Supplied entries section start

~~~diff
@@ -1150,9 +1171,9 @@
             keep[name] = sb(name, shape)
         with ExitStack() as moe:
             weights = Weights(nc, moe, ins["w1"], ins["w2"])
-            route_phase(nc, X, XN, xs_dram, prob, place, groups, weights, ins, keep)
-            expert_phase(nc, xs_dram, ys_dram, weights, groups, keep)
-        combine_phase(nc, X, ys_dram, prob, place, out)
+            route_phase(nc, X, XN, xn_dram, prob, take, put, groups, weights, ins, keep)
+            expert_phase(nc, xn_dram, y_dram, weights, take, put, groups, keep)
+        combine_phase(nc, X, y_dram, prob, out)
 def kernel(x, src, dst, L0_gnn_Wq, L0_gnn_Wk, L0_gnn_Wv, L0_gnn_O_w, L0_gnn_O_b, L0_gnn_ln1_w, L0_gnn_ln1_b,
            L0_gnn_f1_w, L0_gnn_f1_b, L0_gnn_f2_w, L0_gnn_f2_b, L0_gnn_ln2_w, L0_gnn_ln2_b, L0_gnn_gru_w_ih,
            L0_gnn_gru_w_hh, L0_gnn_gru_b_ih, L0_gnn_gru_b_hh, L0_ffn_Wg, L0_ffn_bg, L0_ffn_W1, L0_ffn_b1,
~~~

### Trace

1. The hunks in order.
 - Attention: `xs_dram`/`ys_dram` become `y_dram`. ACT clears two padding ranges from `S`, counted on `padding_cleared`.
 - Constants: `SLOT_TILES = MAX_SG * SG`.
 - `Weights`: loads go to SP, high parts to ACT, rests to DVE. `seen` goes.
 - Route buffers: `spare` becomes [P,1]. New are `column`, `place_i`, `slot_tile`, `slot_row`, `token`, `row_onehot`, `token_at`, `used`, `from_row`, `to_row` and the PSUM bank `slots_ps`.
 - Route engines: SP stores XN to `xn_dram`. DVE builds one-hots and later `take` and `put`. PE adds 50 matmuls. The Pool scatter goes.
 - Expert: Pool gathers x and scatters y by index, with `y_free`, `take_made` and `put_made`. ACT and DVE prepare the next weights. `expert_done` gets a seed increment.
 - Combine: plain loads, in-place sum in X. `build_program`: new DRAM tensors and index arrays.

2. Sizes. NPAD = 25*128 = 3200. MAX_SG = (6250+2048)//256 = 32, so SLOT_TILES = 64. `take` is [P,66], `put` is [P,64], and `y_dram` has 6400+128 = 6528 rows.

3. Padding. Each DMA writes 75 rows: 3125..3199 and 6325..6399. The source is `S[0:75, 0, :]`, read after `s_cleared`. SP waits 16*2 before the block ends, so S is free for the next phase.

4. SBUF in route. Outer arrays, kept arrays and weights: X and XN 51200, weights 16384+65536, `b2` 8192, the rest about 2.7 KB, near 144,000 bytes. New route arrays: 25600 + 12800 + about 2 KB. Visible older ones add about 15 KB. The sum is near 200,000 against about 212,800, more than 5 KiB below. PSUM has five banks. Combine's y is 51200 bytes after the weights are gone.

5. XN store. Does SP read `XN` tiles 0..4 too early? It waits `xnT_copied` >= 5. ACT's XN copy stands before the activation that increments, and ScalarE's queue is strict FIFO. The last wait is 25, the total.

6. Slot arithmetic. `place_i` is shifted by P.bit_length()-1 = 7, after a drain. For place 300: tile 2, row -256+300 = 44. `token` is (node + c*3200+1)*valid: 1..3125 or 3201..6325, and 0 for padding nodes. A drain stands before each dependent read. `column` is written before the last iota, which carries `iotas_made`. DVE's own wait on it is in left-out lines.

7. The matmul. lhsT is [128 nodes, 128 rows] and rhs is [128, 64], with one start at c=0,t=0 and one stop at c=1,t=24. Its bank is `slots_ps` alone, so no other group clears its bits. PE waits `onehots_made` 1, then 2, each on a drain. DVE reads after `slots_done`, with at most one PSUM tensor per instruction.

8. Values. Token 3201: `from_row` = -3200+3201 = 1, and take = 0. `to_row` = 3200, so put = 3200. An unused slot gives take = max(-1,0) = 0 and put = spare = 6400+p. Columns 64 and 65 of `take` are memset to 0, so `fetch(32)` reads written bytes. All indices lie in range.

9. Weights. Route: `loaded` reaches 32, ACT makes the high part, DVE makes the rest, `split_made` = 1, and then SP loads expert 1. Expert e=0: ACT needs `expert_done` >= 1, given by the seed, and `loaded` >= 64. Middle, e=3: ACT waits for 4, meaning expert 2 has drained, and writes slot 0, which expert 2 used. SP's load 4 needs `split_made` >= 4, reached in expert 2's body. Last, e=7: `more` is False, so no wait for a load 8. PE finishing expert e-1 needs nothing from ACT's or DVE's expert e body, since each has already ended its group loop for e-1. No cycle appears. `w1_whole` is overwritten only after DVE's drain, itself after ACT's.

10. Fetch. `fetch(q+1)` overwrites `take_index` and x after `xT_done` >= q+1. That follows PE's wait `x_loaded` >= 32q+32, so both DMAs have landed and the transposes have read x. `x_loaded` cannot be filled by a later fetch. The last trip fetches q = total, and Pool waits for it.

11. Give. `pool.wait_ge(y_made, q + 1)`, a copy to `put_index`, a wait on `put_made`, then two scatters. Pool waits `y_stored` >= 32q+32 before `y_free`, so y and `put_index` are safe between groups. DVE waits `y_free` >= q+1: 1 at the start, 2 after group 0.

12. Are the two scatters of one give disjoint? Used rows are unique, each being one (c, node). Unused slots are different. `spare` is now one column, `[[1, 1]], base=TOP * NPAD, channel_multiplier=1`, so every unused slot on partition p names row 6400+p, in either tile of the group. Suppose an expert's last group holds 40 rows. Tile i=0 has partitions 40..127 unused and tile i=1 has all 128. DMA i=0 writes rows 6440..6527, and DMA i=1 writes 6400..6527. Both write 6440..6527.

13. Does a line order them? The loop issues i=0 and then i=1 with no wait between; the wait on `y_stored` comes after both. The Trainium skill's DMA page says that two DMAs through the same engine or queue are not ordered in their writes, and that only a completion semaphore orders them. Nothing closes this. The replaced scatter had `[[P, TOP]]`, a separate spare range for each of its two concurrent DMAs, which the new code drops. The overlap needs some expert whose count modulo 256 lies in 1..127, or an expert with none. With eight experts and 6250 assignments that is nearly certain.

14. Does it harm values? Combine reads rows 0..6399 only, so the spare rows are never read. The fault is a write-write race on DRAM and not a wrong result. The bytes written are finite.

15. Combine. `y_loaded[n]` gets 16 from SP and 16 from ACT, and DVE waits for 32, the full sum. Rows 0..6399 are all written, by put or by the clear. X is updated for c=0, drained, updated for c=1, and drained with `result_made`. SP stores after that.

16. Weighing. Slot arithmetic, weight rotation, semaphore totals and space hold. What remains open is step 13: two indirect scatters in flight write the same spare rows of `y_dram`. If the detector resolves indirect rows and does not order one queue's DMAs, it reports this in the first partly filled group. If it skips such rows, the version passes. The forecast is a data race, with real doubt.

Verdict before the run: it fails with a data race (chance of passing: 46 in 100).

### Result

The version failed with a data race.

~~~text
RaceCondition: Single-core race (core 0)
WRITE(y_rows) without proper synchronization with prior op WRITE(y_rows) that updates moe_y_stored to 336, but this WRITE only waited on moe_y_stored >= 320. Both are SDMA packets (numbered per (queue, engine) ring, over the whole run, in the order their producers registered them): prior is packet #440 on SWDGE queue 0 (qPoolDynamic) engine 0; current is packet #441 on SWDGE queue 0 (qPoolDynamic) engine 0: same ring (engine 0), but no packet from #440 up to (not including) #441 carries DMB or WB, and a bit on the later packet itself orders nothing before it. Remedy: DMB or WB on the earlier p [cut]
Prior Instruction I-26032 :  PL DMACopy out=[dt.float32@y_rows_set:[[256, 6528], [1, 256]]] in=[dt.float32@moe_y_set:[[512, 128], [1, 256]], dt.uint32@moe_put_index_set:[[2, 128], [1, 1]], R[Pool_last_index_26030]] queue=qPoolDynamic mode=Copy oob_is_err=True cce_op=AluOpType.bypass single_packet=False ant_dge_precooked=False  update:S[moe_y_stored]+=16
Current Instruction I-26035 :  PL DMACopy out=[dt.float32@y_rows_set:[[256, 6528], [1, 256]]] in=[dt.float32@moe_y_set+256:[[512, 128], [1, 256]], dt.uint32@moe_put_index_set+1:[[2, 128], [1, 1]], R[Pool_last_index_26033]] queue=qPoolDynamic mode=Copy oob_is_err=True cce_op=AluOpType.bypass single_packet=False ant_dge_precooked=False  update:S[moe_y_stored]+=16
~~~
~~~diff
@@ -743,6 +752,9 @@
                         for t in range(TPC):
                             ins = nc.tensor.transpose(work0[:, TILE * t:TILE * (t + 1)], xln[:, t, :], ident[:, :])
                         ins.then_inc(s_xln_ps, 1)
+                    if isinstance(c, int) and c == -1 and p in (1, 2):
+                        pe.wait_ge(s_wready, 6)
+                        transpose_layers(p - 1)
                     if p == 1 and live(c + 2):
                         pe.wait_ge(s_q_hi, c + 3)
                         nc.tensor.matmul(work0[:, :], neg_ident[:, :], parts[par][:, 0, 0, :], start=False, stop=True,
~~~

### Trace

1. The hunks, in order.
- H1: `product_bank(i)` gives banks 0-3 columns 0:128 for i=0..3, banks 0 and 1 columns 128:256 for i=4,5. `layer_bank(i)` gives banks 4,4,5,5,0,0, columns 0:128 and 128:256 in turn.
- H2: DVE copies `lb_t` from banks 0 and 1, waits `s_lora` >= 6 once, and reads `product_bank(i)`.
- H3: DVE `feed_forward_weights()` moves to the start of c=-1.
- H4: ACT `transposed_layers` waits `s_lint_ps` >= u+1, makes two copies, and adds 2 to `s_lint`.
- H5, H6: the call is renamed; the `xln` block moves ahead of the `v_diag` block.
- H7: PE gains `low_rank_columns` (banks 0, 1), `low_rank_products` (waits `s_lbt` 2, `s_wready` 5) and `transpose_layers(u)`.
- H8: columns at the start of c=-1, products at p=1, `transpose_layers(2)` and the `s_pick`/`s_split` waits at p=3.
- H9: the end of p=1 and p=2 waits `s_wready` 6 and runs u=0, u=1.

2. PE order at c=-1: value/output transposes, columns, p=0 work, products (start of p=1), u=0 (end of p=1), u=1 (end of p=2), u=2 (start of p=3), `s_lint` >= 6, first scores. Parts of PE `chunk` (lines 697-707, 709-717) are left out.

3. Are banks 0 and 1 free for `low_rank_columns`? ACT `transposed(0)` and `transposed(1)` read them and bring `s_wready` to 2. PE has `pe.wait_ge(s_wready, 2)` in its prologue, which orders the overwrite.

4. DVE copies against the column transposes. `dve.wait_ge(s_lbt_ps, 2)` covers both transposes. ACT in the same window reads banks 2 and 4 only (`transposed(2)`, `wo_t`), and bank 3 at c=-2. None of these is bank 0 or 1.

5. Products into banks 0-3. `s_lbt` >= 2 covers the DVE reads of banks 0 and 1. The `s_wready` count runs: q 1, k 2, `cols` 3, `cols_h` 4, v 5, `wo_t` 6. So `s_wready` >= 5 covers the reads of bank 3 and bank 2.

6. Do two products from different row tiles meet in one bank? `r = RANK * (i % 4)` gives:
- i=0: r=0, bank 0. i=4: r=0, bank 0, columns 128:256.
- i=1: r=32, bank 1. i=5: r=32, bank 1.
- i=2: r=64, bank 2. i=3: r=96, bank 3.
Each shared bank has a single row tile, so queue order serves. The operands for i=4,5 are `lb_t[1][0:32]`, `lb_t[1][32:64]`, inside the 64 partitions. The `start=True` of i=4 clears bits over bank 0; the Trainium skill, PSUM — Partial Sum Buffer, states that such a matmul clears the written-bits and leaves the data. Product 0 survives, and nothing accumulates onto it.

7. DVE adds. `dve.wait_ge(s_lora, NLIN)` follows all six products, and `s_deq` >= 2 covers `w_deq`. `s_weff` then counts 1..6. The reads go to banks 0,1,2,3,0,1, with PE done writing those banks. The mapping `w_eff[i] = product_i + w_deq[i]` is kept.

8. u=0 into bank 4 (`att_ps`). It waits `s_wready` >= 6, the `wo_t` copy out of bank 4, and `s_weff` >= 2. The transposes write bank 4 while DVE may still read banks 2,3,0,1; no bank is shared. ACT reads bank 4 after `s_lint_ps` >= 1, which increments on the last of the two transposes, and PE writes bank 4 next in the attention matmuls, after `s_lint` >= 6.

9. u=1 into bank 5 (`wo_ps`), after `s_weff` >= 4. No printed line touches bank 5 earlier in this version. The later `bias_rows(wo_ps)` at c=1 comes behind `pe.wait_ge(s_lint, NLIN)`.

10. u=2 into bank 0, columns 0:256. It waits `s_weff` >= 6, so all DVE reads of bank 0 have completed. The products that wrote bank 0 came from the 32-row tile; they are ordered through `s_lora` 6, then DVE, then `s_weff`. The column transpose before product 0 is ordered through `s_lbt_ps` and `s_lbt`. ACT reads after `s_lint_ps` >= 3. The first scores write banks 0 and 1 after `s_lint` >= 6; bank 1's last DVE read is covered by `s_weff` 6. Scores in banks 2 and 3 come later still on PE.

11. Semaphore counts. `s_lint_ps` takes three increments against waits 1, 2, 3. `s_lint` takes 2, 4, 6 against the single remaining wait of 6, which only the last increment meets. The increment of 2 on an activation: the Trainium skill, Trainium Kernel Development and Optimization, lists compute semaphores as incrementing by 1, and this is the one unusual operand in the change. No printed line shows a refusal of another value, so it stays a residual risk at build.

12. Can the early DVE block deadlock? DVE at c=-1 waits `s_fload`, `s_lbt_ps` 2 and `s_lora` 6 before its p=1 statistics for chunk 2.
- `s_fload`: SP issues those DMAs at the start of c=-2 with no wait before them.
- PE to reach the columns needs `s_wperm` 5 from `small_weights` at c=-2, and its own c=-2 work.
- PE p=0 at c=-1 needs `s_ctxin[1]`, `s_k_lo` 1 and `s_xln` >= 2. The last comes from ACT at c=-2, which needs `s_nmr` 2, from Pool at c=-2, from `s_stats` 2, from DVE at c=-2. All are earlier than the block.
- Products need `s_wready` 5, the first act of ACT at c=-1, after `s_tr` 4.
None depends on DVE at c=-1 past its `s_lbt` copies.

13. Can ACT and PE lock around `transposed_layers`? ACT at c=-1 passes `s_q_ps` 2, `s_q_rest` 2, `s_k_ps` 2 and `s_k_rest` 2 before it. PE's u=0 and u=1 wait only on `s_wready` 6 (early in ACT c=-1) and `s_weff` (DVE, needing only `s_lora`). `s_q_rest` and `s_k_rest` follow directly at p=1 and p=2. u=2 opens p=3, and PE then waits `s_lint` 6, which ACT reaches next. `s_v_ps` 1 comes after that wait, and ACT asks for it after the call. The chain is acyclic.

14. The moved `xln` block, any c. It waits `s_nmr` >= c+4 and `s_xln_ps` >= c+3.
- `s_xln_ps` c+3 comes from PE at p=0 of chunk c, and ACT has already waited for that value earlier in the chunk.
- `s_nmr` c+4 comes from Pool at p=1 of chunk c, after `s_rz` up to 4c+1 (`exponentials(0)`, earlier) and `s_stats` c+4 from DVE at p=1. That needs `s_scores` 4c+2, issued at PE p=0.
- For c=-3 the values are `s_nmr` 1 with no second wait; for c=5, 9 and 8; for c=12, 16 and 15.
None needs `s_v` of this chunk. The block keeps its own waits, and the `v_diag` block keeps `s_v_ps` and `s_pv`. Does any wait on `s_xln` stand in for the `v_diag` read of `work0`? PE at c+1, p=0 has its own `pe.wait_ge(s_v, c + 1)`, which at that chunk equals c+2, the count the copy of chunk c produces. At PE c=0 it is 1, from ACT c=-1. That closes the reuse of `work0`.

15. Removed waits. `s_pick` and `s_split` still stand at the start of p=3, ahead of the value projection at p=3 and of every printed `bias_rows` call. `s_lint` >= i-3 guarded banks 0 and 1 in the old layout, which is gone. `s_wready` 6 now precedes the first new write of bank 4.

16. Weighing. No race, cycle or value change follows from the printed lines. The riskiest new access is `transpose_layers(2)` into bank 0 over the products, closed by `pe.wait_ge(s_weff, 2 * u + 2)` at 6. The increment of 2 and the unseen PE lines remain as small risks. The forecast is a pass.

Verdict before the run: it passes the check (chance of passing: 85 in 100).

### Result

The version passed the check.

Supplied entries section end

▶ [Aim of the task] Look above for the line that contains "2. Sizes. NPAD". Starting there, transcribe every line exactly until you have copied the line that contains "5. XN store.".

▶ [Result]
2. Sizes. NPAD = 25*128 = 3200. MAX_SG = (6250+2048)//256 = 32, so SLOT_TILES = 64. `take` is [P,66], `put` is [P,64], and `y_dram` has 6400+128 = 6528 rows.

3. Padding. Each DMA writes 75 rows: 3125..3199 and 6325..6399. The source is `S[0:75, 0, :]`, read after `s_cleared`. SP waits 16*2 before the block ends, so S is free for the next phase.

4. SBUF in route. Outer arrays, kept arrays and weights: X and XN 51200, weights 16384+65536, `b2` 8192, the rest about 2.7 KB, near 144,000 bytes. New route arrays: 25600 + 12800 + about 2 KB. Visible older ones add about 15 KB. The sum is near 200,000 against about 212,800, more than 5 KiB below. PSUM has five banks. Combine's y is 51200 bytes after the weights are gone.

5. XN store. Does SP read `XN` tiles 0..4 too early? It waits `xnT_copied` >= 5. ACT's XN copy stands before the activation that increments, and ScalarE's queue is strict FIFO. The last wait is 25, the total.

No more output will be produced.